Not completely sure about this, but here we go: I will show that an ordered, plane recursive tree is \(E_n\)-computable, \(n \geq 3\), if each vertex has its number of children bounded by an \(E_n\) function. So this rules out trees which grow sideways a lot quicker than they grow in height, but it has to be a lot quicker.

Let \(T\) be an ordered, plane recursive tree. The height of a vertex is its geodesic distance from the root node.
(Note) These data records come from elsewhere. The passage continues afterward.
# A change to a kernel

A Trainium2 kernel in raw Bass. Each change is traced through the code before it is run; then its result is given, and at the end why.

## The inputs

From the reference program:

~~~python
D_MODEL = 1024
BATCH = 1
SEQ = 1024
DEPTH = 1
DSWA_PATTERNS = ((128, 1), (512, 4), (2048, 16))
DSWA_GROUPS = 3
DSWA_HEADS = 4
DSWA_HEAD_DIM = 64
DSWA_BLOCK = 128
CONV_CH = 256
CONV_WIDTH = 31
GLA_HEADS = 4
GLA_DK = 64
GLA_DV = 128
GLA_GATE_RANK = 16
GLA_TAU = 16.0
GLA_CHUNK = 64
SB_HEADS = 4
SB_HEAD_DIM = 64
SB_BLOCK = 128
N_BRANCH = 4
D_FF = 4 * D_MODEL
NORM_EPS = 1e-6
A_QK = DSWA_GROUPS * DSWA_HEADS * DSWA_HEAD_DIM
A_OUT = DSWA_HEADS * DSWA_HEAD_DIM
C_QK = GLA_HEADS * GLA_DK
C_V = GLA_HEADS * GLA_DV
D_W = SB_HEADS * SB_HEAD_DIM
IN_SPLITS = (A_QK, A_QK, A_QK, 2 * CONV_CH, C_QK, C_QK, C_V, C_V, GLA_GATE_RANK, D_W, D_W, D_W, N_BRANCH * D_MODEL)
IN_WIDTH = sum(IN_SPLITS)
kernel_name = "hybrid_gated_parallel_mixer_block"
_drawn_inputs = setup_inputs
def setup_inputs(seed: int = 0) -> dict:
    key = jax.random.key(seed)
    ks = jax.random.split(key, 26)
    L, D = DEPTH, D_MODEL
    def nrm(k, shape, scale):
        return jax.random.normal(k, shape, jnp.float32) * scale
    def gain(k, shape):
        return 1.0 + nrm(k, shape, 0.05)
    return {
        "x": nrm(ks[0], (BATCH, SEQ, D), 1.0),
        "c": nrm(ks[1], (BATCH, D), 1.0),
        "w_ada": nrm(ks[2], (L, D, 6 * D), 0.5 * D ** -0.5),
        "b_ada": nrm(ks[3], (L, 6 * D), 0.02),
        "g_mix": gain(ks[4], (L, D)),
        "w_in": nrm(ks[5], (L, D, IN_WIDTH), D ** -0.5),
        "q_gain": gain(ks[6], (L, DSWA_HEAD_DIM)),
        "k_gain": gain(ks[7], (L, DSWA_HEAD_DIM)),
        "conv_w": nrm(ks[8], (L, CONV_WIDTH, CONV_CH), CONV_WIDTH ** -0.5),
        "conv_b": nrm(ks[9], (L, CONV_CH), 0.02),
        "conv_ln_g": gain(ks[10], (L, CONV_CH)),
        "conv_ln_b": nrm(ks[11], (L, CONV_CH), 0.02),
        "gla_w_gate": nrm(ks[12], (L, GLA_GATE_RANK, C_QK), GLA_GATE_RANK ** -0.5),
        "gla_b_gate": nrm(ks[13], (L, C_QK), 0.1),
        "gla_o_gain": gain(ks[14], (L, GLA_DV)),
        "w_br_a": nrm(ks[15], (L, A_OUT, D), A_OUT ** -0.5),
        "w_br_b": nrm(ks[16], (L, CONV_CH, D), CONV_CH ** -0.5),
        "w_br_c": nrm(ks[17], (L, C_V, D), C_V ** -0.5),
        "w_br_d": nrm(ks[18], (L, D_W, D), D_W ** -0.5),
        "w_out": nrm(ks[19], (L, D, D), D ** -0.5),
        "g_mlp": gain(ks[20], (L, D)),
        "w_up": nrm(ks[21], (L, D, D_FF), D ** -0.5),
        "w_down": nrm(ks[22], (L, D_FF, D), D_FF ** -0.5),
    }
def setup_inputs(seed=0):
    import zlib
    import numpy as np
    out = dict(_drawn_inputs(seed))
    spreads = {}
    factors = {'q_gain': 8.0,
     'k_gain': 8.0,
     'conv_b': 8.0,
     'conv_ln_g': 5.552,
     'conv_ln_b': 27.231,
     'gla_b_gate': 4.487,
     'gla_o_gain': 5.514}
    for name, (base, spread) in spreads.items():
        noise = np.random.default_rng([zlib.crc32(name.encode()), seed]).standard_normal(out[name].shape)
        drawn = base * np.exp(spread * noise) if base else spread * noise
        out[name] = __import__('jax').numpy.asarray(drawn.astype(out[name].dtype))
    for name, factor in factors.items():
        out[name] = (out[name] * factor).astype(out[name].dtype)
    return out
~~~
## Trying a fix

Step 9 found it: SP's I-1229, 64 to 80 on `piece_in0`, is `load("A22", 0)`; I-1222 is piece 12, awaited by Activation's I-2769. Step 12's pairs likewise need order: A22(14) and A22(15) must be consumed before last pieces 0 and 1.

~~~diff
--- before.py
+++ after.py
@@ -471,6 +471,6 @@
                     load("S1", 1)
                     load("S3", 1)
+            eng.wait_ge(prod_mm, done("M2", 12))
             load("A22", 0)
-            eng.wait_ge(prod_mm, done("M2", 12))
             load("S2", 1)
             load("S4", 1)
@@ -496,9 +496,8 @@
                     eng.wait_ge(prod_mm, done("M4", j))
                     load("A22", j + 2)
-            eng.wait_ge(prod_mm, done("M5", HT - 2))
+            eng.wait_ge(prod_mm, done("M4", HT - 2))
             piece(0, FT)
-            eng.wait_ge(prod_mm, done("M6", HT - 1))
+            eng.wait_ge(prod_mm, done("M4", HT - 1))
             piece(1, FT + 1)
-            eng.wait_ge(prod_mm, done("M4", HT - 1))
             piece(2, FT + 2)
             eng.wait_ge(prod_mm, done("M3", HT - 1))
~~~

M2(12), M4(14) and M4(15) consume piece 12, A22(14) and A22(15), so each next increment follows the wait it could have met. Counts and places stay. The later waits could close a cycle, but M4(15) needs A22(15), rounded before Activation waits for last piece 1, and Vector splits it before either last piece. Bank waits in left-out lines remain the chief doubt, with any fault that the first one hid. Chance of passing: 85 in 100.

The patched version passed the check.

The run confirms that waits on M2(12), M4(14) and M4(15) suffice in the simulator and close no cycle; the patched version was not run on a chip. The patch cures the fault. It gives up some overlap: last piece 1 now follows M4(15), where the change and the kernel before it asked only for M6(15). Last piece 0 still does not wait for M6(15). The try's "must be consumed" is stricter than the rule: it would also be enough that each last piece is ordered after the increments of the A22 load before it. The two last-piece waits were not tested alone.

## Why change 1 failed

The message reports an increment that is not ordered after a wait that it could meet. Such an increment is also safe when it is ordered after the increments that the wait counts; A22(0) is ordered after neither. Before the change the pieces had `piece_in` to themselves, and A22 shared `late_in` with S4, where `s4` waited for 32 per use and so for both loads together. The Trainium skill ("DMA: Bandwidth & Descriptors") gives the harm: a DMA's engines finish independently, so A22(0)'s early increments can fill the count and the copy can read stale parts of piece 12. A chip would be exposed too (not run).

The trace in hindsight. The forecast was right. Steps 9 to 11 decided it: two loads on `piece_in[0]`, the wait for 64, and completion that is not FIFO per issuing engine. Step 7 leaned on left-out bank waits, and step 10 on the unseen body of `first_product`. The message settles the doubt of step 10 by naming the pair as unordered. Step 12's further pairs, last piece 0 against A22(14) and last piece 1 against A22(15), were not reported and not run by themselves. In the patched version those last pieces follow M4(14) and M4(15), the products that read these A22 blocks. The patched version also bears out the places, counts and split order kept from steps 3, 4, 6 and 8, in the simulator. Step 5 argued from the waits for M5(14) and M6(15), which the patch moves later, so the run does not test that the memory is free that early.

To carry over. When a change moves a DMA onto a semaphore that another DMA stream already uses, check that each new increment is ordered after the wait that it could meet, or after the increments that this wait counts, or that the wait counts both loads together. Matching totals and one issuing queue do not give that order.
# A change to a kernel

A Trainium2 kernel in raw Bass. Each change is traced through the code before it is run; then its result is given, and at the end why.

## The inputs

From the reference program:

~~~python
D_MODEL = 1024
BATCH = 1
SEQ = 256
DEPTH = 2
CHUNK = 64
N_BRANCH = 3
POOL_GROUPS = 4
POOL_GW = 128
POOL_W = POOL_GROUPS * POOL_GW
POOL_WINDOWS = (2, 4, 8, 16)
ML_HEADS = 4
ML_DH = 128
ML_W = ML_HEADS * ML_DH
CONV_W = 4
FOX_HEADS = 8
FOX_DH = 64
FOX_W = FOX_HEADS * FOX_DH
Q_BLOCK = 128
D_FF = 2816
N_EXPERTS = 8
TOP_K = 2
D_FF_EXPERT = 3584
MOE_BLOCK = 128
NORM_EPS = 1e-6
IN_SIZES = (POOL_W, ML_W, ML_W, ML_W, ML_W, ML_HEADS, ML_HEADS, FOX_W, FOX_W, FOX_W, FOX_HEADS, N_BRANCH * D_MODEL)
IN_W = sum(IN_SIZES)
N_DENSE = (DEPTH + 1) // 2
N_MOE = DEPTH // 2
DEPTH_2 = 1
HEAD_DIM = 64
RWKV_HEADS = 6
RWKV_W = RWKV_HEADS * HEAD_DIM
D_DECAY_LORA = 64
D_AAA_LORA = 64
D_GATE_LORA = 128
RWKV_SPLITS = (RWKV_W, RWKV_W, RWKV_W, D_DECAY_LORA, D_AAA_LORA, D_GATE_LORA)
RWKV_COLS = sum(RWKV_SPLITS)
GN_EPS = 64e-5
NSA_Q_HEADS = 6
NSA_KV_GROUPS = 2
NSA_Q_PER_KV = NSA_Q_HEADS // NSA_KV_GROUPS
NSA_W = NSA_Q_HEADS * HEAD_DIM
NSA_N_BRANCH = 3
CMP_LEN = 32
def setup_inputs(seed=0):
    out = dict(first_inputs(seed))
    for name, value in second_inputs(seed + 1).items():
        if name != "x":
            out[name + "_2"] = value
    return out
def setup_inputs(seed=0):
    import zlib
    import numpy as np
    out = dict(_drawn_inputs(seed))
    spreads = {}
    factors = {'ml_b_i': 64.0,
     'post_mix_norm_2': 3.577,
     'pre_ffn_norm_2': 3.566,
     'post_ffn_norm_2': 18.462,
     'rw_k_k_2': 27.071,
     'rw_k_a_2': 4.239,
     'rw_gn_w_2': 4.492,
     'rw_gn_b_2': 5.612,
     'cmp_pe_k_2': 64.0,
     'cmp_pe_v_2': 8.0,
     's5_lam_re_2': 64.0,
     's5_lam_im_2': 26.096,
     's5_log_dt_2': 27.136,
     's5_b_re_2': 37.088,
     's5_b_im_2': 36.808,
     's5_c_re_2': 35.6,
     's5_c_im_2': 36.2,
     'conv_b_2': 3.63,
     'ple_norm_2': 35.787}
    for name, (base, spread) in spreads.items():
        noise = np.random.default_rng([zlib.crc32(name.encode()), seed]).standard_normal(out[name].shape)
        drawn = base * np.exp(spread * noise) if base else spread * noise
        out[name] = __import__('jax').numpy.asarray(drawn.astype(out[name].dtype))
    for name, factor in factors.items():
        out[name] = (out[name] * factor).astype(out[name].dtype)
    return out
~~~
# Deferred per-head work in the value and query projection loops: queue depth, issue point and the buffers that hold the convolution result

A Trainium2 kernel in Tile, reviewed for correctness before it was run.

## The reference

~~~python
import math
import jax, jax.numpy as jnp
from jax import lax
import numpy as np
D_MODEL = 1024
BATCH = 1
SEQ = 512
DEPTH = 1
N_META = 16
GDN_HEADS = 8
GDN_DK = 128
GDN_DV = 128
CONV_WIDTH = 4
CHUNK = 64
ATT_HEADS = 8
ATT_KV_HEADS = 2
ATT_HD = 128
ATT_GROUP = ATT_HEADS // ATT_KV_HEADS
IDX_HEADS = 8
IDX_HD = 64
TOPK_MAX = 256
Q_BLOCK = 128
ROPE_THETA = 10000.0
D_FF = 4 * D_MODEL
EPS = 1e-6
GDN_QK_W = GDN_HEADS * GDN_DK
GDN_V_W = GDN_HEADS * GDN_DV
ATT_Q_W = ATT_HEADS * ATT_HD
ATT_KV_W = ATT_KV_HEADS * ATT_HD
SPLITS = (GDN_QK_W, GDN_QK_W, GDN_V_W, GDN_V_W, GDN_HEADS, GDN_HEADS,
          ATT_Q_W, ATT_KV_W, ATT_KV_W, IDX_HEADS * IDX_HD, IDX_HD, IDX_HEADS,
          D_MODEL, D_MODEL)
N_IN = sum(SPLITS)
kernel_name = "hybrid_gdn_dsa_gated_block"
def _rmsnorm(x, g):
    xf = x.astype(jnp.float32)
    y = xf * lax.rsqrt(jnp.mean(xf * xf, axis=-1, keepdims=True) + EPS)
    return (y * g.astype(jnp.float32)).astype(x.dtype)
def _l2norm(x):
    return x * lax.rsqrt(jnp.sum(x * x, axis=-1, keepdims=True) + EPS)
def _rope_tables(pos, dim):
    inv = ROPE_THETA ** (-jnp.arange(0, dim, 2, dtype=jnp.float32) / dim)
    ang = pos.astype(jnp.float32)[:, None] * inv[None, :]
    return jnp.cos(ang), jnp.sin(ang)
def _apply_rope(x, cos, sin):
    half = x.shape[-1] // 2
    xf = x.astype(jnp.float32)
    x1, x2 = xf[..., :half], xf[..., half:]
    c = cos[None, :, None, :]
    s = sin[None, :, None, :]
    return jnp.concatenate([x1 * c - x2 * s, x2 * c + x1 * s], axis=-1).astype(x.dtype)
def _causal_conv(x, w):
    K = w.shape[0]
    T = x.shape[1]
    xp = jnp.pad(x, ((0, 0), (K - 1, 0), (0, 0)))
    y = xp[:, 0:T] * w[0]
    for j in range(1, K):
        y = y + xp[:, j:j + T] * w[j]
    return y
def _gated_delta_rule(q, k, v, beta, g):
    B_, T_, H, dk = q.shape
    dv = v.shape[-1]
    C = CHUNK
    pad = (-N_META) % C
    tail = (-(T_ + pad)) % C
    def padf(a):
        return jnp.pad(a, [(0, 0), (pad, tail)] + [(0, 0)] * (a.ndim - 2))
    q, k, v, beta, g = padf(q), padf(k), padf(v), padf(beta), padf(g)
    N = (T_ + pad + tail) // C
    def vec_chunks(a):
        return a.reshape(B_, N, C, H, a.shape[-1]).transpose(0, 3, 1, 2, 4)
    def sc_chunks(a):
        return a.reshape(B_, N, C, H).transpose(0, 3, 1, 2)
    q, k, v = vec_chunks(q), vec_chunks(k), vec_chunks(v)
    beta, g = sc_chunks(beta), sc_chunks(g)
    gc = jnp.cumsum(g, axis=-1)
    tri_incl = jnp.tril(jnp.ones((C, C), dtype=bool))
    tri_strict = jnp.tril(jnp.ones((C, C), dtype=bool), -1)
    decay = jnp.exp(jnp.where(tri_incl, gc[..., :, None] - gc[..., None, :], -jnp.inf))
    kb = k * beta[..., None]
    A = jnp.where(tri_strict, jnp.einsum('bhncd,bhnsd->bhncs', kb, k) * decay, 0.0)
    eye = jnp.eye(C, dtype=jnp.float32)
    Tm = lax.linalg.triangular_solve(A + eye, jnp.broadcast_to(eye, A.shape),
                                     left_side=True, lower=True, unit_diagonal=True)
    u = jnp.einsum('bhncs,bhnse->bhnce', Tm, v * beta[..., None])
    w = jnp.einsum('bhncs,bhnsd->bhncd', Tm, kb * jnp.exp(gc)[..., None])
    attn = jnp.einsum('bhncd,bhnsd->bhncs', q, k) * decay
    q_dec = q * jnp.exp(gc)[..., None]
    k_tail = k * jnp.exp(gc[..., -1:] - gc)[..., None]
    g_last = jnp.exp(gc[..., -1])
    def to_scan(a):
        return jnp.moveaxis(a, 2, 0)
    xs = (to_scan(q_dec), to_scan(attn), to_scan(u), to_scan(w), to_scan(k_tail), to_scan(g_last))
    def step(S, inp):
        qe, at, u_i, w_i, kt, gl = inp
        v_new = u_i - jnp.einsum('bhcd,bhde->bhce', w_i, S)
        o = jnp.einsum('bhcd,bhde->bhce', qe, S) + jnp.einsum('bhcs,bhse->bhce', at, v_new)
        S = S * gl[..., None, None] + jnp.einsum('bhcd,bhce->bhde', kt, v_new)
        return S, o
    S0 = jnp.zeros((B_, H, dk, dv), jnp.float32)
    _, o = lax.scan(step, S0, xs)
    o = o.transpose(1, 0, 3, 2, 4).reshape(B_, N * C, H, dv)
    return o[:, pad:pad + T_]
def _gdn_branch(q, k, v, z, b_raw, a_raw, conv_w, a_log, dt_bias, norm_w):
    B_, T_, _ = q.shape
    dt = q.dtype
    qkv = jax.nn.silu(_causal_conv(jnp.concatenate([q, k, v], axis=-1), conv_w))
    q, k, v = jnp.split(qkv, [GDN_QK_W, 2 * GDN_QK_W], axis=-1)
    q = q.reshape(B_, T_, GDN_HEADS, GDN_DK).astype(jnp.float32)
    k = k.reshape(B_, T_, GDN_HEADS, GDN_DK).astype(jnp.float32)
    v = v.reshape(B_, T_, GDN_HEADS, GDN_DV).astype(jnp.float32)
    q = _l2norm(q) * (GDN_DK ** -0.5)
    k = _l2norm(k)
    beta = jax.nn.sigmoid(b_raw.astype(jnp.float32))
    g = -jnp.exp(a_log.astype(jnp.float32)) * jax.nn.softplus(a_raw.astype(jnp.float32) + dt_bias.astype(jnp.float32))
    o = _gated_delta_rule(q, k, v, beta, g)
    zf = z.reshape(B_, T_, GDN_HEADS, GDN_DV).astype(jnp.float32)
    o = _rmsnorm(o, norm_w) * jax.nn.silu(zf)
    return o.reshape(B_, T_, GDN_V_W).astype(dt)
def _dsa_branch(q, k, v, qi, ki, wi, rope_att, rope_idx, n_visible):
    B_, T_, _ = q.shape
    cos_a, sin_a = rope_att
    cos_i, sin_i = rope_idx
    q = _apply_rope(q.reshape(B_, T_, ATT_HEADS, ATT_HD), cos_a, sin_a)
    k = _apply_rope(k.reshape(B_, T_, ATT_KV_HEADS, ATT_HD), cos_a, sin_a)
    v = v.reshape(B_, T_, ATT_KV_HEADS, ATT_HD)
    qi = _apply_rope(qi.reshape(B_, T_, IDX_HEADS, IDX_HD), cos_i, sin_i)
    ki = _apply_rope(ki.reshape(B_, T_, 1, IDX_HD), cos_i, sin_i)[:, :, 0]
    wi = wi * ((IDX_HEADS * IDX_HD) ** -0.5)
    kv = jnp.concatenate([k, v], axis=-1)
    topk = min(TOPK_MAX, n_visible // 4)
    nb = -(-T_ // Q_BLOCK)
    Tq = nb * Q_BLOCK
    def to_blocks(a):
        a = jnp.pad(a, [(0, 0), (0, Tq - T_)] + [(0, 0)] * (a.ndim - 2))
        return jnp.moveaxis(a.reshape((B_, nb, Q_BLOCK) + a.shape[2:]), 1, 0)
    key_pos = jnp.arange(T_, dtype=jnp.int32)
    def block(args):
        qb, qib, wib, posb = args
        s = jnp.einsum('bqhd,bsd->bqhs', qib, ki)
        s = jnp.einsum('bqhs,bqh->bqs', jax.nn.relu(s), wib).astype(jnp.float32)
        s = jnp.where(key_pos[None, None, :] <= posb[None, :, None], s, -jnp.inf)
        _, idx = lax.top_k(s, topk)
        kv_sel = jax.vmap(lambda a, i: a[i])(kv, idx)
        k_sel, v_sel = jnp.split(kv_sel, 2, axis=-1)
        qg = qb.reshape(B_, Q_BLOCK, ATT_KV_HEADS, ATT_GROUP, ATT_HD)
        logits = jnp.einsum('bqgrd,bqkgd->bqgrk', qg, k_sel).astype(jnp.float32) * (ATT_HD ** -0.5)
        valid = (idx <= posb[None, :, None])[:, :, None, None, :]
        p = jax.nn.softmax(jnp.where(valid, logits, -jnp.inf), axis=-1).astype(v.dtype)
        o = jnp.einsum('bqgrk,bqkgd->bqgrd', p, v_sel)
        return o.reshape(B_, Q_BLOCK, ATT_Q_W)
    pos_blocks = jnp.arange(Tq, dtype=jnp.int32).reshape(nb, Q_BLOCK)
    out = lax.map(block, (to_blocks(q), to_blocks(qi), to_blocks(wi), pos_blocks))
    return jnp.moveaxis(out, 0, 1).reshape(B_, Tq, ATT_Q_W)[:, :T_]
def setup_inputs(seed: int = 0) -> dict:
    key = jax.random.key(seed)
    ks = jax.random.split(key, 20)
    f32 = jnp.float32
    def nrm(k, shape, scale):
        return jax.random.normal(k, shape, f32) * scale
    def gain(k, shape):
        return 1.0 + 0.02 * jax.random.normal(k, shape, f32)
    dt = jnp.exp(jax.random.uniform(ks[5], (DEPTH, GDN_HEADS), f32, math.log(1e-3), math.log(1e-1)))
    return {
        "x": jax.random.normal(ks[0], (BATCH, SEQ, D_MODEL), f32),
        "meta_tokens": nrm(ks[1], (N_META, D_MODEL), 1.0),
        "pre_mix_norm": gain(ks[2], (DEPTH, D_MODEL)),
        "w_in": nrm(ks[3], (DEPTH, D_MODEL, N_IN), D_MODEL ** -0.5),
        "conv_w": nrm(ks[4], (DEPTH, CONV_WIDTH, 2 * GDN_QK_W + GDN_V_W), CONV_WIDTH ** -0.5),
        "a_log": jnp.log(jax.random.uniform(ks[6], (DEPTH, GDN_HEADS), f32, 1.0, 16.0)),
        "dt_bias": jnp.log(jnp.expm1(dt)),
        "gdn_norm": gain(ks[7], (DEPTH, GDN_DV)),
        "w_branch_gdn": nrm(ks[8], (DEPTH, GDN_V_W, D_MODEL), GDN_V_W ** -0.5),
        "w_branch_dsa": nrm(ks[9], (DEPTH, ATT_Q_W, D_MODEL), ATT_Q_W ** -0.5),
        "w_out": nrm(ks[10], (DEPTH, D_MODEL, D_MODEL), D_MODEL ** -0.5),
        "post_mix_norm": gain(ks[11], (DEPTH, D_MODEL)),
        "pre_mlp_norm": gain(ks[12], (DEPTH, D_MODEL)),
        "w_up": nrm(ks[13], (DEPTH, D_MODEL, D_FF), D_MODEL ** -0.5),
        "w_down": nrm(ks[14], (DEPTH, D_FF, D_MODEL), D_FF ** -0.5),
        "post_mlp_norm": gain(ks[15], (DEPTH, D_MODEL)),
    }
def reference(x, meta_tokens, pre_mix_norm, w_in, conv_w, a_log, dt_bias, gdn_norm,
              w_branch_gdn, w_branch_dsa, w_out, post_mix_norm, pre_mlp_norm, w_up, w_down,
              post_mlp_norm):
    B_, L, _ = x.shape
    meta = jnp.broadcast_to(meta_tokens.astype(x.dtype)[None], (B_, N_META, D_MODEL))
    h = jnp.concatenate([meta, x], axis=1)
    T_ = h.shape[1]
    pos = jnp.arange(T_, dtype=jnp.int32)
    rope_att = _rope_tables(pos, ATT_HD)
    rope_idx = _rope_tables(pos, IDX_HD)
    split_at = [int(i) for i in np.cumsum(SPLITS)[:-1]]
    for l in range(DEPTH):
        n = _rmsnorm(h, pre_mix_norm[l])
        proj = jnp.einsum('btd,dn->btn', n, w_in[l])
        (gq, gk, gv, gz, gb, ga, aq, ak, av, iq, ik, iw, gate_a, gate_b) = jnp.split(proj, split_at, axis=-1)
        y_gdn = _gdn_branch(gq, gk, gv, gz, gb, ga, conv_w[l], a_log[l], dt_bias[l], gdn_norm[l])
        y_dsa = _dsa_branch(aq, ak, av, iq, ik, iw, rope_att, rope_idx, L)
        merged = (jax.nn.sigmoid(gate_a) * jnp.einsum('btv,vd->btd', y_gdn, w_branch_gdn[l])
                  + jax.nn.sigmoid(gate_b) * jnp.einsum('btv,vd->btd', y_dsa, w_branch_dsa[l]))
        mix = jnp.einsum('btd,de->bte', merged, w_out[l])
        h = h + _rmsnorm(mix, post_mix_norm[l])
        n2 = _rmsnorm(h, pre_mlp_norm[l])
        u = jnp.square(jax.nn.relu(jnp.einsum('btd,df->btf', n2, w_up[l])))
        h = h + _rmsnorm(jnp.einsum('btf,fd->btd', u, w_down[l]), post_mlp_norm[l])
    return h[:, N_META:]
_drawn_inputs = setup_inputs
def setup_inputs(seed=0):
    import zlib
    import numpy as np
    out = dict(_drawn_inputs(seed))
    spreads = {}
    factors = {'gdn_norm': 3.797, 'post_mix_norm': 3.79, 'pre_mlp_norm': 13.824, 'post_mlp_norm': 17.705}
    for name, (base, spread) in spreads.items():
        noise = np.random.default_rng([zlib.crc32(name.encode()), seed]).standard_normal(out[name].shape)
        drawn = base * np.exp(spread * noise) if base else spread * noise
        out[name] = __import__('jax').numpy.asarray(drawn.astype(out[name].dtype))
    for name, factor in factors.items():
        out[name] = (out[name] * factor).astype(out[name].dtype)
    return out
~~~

A breadth-first search of \(T\) is a labelling of the vertices which begins at the root node, then visits all the vertices of height 1 in order (left to right), then the vertices of height 2, and so on.

Suppose there is a function \(f\) such that \(f(n)\) is the number of direct children of the vertex with label \(n\). Then we can define the following functions:

  • \(\delta(n)\) is the number of vertices of height \(n\),
  • \(\iota(n)\) is the label of the leftmost vertex of height \(n\),
  • \(\tau(n)\) is the label of the leftmost vertex of height \(n\),
  • \(h(v)\) is the height of the vertex with label \(v\),
  • \(p(v)\) is the label of the parent of the vertex with label \(v\).

Lemma 1

\(\delta\), \(\iota\) and \(\tau\) are \(E_3\)-computable.


Define \(\delta\), \(\iota\) and \(\tau\) as follows:

\[ \begin{eqnarray*} \delta(0) &=& 1, \\ \delta(n+1) &=& \sum_{i=\iota(n)}^{\tau(n)}. \\ \\ \iota(0) &=& 0, \\ \iota(n+1) &=& \iota(n) + \delta(n). \\ \\ \tau(n) &=& \left (\sum_{i=0}^n \delta(n) \right ) – 1. \end{eqnarray*} \]

Note that \(\delta(n)\) and \(\iota(n)\) are both bounded by \(\tau(n)+1\), so we only need to show \(\tau(n)\) is bounded by an \(E_3\) function.

Let \(\sigma(n) = \underset{i \leq n}{\sup}(x_i)\), an \(E_3\) function. Then \(\tau(n) \leq \tau(n-1) \cdot \left ( \sigma(\tau(n-1)) + 1 \right )\). So it looks like this is bounded by some number of compositions of factorial, but I’m considerably less sure about that than when I began this post. Certainly, if the number of children of each vertex of height \(n\) is \(n!\), then \(\tau(n)\) is bounded by \(n!!\). I should definitely know more about sums of series than I do.

\(\square\) (maybe)

Once those are defined, we can give definitions of \(h\) and \(p\):

\[ h(v) = \underset{i \lt v}{\mu} (v \leq \tau(i)) \]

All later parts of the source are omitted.